*** Begin section ***

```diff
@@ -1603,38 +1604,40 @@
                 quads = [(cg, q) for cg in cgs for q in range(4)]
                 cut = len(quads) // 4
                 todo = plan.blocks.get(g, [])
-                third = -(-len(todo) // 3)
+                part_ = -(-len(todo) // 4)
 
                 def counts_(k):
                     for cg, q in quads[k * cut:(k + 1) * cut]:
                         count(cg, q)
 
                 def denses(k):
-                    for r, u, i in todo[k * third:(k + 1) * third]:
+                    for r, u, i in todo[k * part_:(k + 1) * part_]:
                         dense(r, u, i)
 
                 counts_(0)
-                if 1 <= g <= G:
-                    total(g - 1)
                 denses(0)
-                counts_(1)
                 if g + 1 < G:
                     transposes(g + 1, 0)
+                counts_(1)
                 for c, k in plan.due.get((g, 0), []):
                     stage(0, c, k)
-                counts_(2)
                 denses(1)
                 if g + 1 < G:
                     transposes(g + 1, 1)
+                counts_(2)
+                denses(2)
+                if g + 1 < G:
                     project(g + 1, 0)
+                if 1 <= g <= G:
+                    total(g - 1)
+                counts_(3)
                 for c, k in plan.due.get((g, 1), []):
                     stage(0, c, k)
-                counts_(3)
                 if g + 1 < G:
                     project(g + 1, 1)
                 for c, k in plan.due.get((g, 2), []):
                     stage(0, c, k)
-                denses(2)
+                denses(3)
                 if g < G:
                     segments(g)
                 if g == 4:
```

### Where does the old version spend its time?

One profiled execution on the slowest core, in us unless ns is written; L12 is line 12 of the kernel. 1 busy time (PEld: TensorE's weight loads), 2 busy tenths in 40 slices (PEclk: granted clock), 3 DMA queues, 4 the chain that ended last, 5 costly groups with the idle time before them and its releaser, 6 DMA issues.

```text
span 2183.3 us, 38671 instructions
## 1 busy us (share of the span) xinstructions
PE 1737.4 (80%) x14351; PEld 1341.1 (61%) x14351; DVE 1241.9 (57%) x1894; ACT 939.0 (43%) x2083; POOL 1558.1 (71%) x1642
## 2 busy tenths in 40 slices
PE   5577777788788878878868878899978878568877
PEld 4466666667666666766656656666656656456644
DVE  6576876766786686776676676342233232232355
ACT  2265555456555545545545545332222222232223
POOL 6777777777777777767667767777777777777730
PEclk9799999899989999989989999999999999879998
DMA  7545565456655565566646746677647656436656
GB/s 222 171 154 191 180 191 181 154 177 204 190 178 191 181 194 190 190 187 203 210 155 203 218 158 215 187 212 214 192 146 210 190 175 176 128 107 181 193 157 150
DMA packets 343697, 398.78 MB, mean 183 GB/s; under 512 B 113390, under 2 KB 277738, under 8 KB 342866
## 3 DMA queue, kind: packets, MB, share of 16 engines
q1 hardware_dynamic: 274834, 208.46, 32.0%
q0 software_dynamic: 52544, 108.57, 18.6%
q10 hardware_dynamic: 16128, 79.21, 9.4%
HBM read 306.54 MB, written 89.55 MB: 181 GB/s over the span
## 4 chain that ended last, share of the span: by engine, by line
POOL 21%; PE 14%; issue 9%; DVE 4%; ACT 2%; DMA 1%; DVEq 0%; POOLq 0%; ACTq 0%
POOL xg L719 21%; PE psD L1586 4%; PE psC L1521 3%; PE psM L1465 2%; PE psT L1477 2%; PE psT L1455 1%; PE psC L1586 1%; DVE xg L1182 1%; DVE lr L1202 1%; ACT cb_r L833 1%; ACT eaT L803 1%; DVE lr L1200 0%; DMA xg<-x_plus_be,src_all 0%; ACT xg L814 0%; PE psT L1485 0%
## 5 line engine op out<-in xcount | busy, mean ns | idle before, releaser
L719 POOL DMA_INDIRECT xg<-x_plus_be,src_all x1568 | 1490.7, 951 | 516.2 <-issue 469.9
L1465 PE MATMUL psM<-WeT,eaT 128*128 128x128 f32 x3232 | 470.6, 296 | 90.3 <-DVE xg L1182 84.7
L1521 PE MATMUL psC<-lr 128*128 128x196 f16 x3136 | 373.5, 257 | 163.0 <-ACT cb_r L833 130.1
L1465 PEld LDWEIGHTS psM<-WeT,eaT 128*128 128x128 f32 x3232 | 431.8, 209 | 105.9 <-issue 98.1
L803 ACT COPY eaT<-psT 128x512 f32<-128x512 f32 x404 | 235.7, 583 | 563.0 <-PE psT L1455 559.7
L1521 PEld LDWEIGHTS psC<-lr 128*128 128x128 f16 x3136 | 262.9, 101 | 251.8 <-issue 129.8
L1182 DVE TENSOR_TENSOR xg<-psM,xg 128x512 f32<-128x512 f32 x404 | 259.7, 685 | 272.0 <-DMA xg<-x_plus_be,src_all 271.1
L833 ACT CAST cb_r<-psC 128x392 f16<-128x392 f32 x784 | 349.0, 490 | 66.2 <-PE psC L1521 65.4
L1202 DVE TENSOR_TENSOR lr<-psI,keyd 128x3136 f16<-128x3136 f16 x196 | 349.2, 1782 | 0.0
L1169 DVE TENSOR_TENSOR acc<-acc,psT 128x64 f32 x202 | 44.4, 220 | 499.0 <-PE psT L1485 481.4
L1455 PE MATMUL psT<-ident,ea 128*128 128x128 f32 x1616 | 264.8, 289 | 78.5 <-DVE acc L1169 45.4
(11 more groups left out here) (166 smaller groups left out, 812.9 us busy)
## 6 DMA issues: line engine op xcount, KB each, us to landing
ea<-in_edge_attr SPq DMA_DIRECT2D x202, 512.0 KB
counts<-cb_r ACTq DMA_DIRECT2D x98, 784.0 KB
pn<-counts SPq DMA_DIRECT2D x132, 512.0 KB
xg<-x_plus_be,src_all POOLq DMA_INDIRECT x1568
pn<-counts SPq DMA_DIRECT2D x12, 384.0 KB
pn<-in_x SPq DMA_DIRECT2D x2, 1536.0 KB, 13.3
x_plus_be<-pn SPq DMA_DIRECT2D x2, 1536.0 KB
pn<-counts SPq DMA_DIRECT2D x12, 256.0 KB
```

*** End section ***

## EXERCISE AIM
Please quote every record above exactly as it appears.

## RESPONSE
```diff
@@ -1603,38 +1604,40 @@
                 quads = [(cg, q) for cg in cgs for q in range(4)]
                 cut = len(quads) // 4
                 todo = plan.blocks.get(g, [])
-                third = -(-len(todo) // 3)
+                part_ = -(-len(todo) // 4)
 
                 def counts_(k):
                     for cg, q in quads[k * cut:(k + 1) * cut]:
                         count(cg, q)
 
                 def denses(k):
-                    for r, u, i in todo[k * third:(k + 1) * third]:
+                    for r, u, i in todo[k * part_:(k + 1) * part_]:
                         dense(r, u, i)
 
                 counts_(0)
-                if 1 <= g <= G:
-                    total(g - 1)
                 denses(0)
-                counts_(1)
                 if g + 1 < G:
                     transposes(g + 1, 0)
+                counts_(1)
                 for c, k in plan.due.get((g, 0), []):
                     stage(0, c, k)
-                counts_(2)
                 denses(1)
                 if g + 1 < G:
                     transposes(g + 1, 1)
+                counts_(2)
+                denses(2)
+                if g + 1 < G:
                     project(g + 1, 0)
+                if 1 <= g <= G:
+                    total(g - 1)
+                counts_(3)
                 for c, k in plan.due.get((g, 1), []):
                     stage(0, c, k)
-                counts_(3)
                 if g + 1 < G:
                     project(g + 1, 1)
                 for c, k in plan.due.get((g, 2), []):
                     stage(0, c, k)
-                denses(2)
+                denses(3)
                 if g < G:
                     segments(g)
                 if g == 4:
```

### Where does the old version spend its time?

One profiled execution on the slowest core, in us unless ns is written; L12 is line 12 of the kernel. 1 busy time (PEld: TensorE's weight loads), 2 busy tenths in 40 slices (PEclk: granted clock), 3 DMA queues, 4 the chain that ended last, 5 costly groups with the idle time before them and its releaser, 6 DMA issues.

```text
span 2183.3 us, 38671 instructions
## 1 busy us (share of the span) xinstructions
PE 1737.4 (80%) x14351; PEld 1341.1 (61%) x14351; DVE 1241.9 (57%) x1894; ACT 939.0 (43%) x2083; POOL 1558.1 (71%) x1642
## 2 busy tenths in 40 slices
PE   5577777788788878878868878899978878568877
PEld 4466666667666666766656656666656656456644
DVE  6576876766786686776676676342233232232355
ACT  2265555456555545545545545332222222232223
POOL 6777777777777777767667767777777777777730
PEclk9799999899989999989989999999999999879998
DMA  7545565456655565566646746677647656436656
GB/s 222 171 154 191 180 191 181 154 177 204 190 178 191 181 194 190 190 187 203 210 155 203 218 158 215 187 212 214 192 146 210 190 175 176 128 107 181 193 157 150
DMA packets 343697, 398.78 MB, mean 183 GB/s; under 512 B 113390, under 2 KB 277738, under 8 KB 342866
## 3 DMA queue, kind: packets, MB, share of 16 engines
q1 hardware_dynamic: 274834, 208.46, 32.0%
q0 software_dynamic: 52544, 108.57, 18.6%
q10 hardware_dynamic: 16128, 79.21, 9.4%
HBM read 306.54 MB, written 89.55 MB: 181 GB/s over the span
## 4 chain that ended last, share of the span: by engine, by line
POOL 21%; PE 14%; issue 9%; DVE 4%; ACT 2%; DMA 1%; DVEq 0%; POOLq 0%; ACTq 0%
POOL xg L719 21%; PE psD L1586 4%; PE psC L1521 3%; PE psM L1465 2%; PE psT L1477 2%; PE psT L1455 1%; PE psC L1586 1%; DVE xg L1182 1%; DVE lr L1202 1%; ACT cb_r L833 1%; ACT eaT L803 1%; DVE lr L1200 0%; DMA xg<-x_plus_be,src_all 0%; ACT xg L814 0%; PE psT L1485 0%
## 5 line engine op out<-in xcount | busy, mean ns | idle before, releaser
L719 POOL DMA_INDIRECT xg<-x_plus_be,src_all x1568 | 1490.7, 951 | 516.2 <-issue 469.9
L1465 PE MATMUL psM<-WeT,eaT 128*128 128x128 f32 x3232 | 470.6, 296 | 90.3 <-DVE xg L1182 84.7
L1521 PE MATMUL psC<-lr 128*128 128x196 f16 x3136 | 373.5, 257 | 163.0 <-ACT cb_r L833 130.1
L1465 PEld LDWEIGHTS psM<-WeT,eaT 128*128 128x128 f32 x3232 | 431.8, 209 | 105.9 <-issue 98.1
L803 ACT COPY eaT<-psT 128x512 f32<-128x512 f32 x404 | 235.7, 583 | 563.0 <-PE psT L1455 559.7
L1521 PEld LDWEIGHTS psC<-lr 128*128 128x128 f16 x3136 | 262.9, 101 | 251.8 <-issue 129.8
L1182 DVE TENSOR_TENSOR xg<-psM,xg 128x512 f32<-128x512 f32 x404 | 259.7, 685 | 272.0 <-DMA xg<-x_plus_be,src_all 271.1
L833 ACT CAST cb_r<-psC 128x392 f16<-128x392 f32 x784 | 349.0, 490 | 66.2 <-PE psC L1521 65.4
L1202 DVE TENSOR_TENSOR lr<-psI,keyd 128x3136 f16<-128x3136 f16 x196 | 349.2, 1782 | 0.0
L1169 DVE TENSOR_TENSOR acc<-acc,psT 128x64 f32 x202 | 44.4, 220 | 499.0 <-PE psT L1485 481.4
L1455 PE MATMUL psT<-ident,ea 128*128 128x128 f32 x1616 | 264.8, 289 | 78.5 <-DVE acc L1169 45.4
(11 more groups left out here) (166 smaller groups left out, 812.9 us busy)
## 6 DMA issues: line engine op xcount, KB each, us to landing
ea<-in_edge_attr SPq DMA_DIRECT2D x202, 512.0 KB
counts<-cb_r ACTq DMA_DIRECT2D x98, 784.0 KB
pn<-counts SPq DMA_DIRECT2D x132, 512.0 KB
xg<-x_plus_be,src_all POOLq DMA_INDIRECT x1568
pn<-counts SPq DMA_DIRECT2D x12, 384.0 KB
pn<-in_x SPq DMA_DIRECT2D x2, 1536.0 KB, 13.3
x_plus_be<-pn SPq DMA_DIRECT2D x2, 1536.0 KB
pn<-counts SPq DMA_DIRECT2D x12, 256.0 KB
```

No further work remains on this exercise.